Please keep to the lines below from the one with "- ScalarE calls" through the one with "The evicts of", and restate them word for word, ends included.

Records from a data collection
* * * * * * * * *
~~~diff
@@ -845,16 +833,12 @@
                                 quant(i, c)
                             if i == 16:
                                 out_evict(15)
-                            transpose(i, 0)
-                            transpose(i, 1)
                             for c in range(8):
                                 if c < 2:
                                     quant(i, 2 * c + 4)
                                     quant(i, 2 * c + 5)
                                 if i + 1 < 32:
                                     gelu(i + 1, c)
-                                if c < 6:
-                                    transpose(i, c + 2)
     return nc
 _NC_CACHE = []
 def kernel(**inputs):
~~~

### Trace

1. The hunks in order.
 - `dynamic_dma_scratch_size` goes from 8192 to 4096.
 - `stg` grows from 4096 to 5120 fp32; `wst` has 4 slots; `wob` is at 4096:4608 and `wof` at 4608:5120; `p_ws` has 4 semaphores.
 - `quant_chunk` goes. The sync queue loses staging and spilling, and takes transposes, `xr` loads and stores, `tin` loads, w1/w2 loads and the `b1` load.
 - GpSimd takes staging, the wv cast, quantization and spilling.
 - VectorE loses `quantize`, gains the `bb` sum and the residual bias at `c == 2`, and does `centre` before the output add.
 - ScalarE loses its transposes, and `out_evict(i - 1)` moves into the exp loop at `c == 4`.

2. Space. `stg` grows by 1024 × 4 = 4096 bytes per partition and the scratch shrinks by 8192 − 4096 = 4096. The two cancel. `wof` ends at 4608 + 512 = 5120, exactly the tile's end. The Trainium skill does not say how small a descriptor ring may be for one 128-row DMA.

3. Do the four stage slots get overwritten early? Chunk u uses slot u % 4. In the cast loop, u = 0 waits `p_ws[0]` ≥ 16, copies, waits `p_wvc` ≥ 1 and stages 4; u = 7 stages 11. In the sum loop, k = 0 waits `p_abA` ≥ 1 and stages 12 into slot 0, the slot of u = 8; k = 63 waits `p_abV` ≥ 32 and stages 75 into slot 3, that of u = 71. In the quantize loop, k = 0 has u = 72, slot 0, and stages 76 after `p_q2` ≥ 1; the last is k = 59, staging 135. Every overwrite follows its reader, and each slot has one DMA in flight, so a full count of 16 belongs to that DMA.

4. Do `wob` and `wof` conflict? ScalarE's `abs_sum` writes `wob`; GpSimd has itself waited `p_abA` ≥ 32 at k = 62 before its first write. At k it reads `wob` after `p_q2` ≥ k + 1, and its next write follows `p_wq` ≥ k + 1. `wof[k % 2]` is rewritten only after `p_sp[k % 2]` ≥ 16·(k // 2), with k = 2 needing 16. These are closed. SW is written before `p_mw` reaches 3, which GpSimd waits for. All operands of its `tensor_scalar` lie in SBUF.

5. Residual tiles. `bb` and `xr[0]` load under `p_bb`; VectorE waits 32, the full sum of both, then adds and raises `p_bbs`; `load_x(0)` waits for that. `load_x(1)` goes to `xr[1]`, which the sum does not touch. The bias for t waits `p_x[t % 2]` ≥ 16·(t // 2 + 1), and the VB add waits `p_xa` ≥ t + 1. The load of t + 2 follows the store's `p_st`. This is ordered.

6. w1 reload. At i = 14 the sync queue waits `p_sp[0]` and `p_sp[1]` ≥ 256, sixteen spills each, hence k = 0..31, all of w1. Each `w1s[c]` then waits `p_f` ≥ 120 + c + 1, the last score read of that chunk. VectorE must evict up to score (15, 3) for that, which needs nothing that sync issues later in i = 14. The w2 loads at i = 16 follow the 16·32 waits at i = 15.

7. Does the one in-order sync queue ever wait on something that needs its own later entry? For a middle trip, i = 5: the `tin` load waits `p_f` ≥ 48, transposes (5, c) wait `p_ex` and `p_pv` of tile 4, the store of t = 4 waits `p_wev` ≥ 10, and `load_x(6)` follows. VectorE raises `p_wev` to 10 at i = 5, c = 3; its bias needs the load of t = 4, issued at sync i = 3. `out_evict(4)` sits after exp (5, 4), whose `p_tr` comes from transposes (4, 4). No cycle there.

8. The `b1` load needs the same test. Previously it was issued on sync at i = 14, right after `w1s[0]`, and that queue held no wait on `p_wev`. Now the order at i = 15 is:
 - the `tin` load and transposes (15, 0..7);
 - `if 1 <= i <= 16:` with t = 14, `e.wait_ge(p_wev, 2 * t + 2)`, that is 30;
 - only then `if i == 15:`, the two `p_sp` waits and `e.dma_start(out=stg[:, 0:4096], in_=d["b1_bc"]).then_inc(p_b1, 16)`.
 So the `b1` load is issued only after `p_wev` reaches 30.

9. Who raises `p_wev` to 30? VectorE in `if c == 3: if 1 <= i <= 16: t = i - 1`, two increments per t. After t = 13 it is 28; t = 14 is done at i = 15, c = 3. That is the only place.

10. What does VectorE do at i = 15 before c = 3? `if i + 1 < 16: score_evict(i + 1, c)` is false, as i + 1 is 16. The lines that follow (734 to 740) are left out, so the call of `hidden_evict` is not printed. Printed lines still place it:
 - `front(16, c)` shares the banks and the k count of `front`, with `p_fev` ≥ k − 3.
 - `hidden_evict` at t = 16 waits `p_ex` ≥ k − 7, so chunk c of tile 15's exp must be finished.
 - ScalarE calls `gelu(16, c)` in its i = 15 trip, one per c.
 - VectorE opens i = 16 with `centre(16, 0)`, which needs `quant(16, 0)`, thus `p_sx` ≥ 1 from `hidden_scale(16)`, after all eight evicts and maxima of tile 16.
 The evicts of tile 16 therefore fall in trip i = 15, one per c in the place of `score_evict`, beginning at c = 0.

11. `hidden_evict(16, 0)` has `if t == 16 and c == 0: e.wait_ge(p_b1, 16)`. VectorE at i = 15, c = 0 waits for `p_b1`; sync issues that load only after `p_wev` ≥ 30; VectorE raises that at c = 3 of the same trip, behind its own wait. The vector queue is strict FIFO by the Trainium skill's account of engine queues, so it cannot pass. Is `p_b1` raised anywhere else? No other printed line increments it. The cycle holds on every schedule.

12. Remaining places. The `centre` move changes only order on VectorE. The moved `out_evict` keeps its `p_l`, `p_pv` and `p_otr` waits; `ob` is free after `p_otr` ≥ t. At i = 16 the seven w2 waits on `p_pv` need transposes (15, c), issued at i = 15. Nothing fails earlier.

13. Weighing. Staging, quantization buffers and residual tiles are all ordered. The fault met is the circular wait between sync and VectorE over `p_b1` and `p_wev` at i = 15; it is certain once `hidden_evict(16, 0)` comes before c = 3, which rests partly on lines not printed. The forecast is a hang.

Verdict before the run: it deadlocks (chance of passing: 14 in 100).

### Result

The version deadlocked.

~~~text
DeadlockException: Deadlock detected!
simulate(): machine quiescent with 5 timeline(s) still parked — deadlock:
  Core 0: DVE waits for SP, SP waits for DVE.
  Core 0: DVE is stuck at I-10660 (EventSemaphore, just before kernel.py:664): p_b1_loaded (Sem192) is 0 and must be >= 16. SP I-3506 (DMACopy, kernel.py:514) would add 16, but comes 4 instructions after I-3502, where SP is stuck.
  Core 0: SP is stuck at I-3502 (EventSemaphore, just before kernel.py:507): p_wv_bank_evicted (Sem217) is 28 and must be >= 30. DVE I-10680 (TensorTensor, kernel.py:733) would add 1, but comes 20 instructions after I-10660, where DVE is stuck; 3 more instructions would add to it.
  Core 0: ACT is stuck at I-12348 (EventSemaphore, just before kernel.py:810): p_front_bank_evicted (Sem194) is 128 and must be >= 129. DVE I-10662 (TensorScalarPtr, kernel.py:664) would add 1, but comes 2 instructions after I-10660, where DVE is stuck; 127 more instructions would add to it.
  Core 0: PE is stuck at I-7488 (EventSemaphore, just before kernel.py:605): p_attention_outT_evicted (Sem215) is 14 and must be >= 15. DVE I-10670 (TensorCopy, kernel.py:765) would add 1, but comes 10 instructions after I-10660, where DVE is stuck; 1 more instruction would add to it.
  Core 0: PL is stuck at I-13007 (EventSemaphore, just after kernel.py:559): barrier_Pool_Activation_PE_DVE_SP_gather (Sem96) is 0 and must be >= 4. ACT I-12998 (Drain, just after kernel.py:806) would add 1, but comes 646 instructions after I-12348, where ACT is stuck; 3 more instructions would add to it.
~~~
* * * * * * * * *
▶ [EXPECTED ANSWER]:
 - ScalarE calls `gelu(16, c)` in its i = 15 trip, one per c.
 - VectorE opens i = 16 with `centre(16, 0)`, which needs `quant(16, 0)`, thus `p_sx` ≥ 1 from `hidden_scale(16)`, after all eight evicts and maxima of tile 16.
 The evicts of tile 16 therefore fall in trip i = 15, one per c in the place of `score_evict`, beginning at c = 0.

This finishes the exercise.